You can construct such an order yourself. All methods for constructing such an order are rooted in the DFS algorithm. Why? Because when we want to calculate this order for the subtree of a vertex like \(u\), we must first recursively find such an order for the subtrees of all of \(u\)'s children, and then add vertex \(u\) somewhere between the intervals of two of its children (or before and after all of them).
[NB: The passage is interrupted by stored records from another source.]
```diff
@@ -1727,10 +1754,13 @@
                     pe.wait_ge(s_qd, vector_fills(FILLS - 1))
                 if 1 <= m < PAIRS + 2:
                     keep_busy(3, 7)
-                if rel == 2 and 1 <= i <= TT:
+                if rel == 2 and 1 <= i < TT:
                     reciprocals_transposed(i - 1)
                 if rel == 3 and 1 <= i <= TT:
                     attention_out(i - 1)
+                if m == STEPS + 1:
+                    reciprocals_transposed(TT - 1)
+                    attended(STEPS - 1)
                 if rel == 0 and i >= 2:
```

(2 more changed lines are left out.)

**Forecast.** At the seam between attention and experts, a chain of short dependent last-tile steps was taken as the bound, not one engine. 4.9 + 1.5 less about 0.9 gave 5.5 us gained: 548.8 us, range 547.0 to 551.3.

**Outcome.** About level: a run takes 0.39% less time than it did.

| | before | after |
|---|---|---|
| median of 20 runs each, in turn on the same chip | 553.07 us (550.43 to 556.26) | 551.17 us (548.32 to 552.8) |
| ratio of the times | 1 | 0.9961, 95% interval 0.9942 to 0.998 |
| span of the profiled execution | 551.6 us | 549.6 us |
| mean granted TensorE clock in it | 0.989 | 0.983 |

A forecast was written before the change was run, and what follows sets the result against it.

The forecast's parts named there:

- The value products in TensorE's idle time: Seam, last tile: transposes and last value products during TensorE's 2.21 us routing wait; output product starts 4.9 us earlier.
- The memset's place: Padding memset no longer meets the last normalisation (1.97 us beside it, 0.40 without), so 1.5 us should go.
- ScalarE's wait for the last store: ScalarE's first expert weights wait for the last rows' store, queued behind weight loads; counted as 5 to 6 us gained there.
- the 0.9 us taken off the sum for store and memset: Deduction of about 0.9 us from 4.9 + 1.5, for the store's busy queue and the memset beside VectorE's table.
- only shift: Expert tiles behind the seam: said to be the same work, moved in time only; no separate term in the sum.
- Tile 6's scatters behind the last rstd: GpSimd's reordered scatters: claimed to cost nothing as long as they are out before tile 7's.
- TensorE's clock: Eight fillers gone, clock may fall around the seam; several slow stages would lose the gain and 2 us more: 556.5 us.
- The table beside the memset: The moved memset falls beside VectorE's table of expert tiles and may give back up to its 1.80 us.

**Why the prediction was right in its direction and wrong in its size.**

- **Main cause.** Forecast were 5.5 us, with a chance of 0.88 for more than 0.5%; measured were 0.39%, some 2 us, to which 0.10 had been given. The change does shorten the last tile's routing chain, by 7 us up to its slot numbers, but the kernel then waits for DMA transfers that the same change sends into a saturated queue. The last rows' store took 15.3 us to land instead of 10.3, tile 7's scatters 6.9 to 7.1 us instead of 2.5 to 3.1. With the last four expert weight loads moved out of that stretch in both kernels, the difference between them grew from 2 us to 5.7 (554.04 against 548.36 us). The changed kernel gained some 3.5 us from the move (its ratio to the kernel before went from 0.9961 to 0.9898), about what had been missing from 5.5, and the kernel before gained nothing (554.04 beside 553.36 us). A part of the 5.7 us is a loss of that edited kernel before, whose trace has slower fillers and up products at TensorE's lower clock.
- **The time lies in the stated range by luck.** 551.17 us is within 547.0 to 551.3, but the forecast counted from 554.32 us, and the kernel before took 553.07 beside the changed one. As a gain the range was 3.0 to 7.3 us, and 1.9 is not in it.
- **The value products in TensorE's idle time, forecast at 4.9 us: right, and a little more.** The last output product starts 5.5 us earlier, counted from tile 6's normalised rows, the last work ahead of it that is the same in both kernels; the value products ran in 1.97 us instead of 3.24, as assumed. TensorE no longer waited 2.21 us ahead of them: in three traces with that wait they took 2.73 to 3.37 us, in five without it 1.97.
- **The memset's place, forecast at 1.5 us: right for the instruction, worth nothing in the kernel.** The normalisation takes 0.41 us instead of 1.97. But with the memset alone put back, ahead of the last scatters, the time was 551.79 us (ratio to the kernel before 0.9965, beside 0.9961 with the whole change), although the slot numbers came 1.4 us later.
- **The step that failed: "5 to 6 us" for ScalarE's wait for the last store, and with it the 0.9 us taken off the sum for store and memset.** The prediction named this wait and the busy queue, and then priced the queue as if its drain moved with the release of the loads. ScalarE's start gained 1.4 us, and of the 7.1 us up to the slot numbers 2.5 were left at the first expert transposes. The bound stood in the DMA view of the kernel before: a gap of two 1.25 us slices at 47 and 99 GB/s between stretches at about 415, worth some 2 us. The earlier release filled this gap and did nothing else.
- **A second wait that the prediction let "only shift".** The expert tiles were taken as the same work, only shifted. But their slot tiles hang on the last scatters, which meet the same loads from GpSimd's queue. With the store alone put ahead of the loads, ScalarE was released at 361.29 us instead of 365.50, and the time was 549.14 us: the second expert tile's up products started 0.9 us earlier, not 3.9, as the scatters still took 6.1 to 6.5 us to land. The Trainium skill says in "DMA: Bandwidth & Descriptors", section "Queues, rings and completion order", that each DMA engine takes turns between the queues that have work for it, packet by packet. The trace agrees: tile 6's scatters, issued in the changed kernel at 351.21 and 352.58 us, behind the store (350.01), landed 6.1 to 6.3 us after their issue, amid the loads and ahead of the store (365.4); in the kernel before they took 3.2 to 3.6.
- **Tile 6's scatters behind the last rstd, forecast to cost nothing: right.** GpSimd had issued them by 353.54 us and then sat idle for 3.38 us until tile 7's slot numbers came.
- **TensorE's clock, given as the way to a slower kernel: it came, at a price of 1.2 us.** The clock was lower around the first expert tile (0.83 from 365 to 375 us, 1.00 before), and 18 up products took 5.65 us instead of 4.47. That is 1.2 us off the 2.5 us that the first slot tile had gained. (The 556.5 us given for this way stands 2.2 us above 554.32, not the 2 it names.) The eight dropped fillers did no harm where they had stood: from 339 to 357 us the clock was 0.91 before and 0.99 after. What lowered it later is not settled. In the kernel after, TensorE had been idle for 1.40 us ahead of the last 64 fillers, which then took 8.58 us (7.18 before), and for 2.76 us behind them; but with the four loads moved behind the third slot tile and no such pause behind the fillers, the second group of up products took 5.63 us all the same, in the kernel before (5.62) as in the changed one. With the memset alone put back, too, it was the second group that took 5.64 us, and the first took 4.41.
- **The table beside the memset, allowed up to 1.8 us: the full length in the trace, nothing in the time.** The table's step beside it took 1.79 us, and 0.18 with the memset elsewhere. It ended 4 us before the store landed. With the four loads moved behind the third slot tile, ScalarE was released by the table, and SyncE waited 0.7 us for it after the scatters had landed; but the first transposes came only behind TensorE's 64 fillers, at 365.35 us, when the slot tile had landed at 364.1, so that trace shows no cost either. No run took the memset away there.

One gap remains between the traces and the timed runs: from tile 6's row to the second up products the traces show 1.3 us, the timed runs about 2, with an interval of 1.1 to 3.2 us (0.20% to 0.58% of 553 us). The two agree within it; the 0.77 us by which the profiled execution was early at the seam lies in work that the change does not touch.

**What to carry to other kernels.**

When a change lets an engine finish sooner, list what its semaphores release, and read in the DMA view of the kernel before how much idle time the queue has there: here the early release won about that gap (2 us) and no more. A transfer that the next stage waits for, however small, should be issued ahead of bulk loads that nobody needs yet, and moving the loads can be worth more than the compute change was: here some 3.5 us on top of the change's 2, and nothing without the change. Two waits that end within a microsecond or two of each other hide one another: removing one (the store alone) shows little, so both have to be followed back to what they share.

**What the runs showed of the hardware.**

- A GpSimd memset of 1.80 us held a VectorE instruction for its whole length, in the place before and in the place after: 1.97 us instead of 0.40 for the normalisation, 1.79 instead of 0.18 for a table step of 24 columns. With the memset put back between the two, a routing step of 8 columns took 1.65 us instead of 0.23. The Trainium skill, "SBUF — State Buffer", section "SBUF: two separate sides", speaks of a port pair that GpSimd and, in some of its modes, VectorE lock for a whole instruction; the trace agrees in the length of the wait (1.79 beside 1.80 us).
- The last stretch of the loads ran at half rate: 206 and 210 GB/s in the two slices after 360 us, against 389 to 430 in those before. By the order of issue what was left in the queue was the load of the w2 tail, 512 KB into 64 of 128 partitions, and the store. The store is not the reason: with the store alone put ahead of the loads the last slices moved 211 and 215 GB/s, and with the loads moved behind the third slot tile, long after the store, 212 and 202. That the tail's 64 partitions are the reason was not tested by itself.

This is exactly what we call 'starting-time' or 'finishing-time' in DFS, and we discussed it in Chapter 2.

Implementation

const int maxn = 1e5 + 10, max_log = 20;

int start_time[maxn], sparse_table[maxn][max_log], h[maxn];
vector<int> g[maxn];
int Counter = 0;

void dfs(int v, int par = 0){
  h[v] = h[par] + 1;
  sparse_table[v][0] = par;
  for(int i = 1; i < max_log; i++){
      sparse_table[v][i] = sparse_table[sparse_table[v][i-1]][i-1];
  }
  start_time[v] = Counter;
  Counter = Counter + 1;
  for(int u : g[v]){
      if(par != u){
          dfs(u, v);
      }
  }
}

int lca(int a, int b){
  if(h[a] < h[b])
      swap(a, b);
  for(int i = max_log-1; i >= 0; i--){
      if(h[sparse_table[a][i]] >= h[b])
          a = sparse_table[a][i];
  }
  if(a == b)
      return a;
  for(int i = max_log-1; i >= 0; i--){
      if(sparse_table[a][i] != sparse_table[b][i])
          a = sparse_table[a][i], b = sparse_table[b][i];
  }
  return sparse_table[a][0];
}

vector<int> build_virtual_tree(vector<int> vec){
  sort(vec.begin(), vec.end(), [](int a, int b){ return start_time[a] < start_time[b]; }); // sort on starting time
  for(int i = vec.size()-1; i > 0; i--){
      vec.push_back(lca(vec[i], vec[i-1]));
  }
  sort(vec.begin(), vec.end(), [](int a, int b){ return start_time[a] < start_time[b]; });
  vec.resize(unique(vec.begin(), vec.end())-vec.begin());
  return vec;
}

Also, note that if vertex \(u\) is in the virtual tree, and the vertex preceding it in the starting-time order is \(v\), then the virtual parent of \(u\) is equal to \(lca(u, v)\). (Why?)

To calculate \(lca\) in the code above, a method with \(O(lg(n))\) time complexity was used, and finally, finding the virtual tree expansion of set \(B\) was done in \(O(|B| \times lg(n))\) time.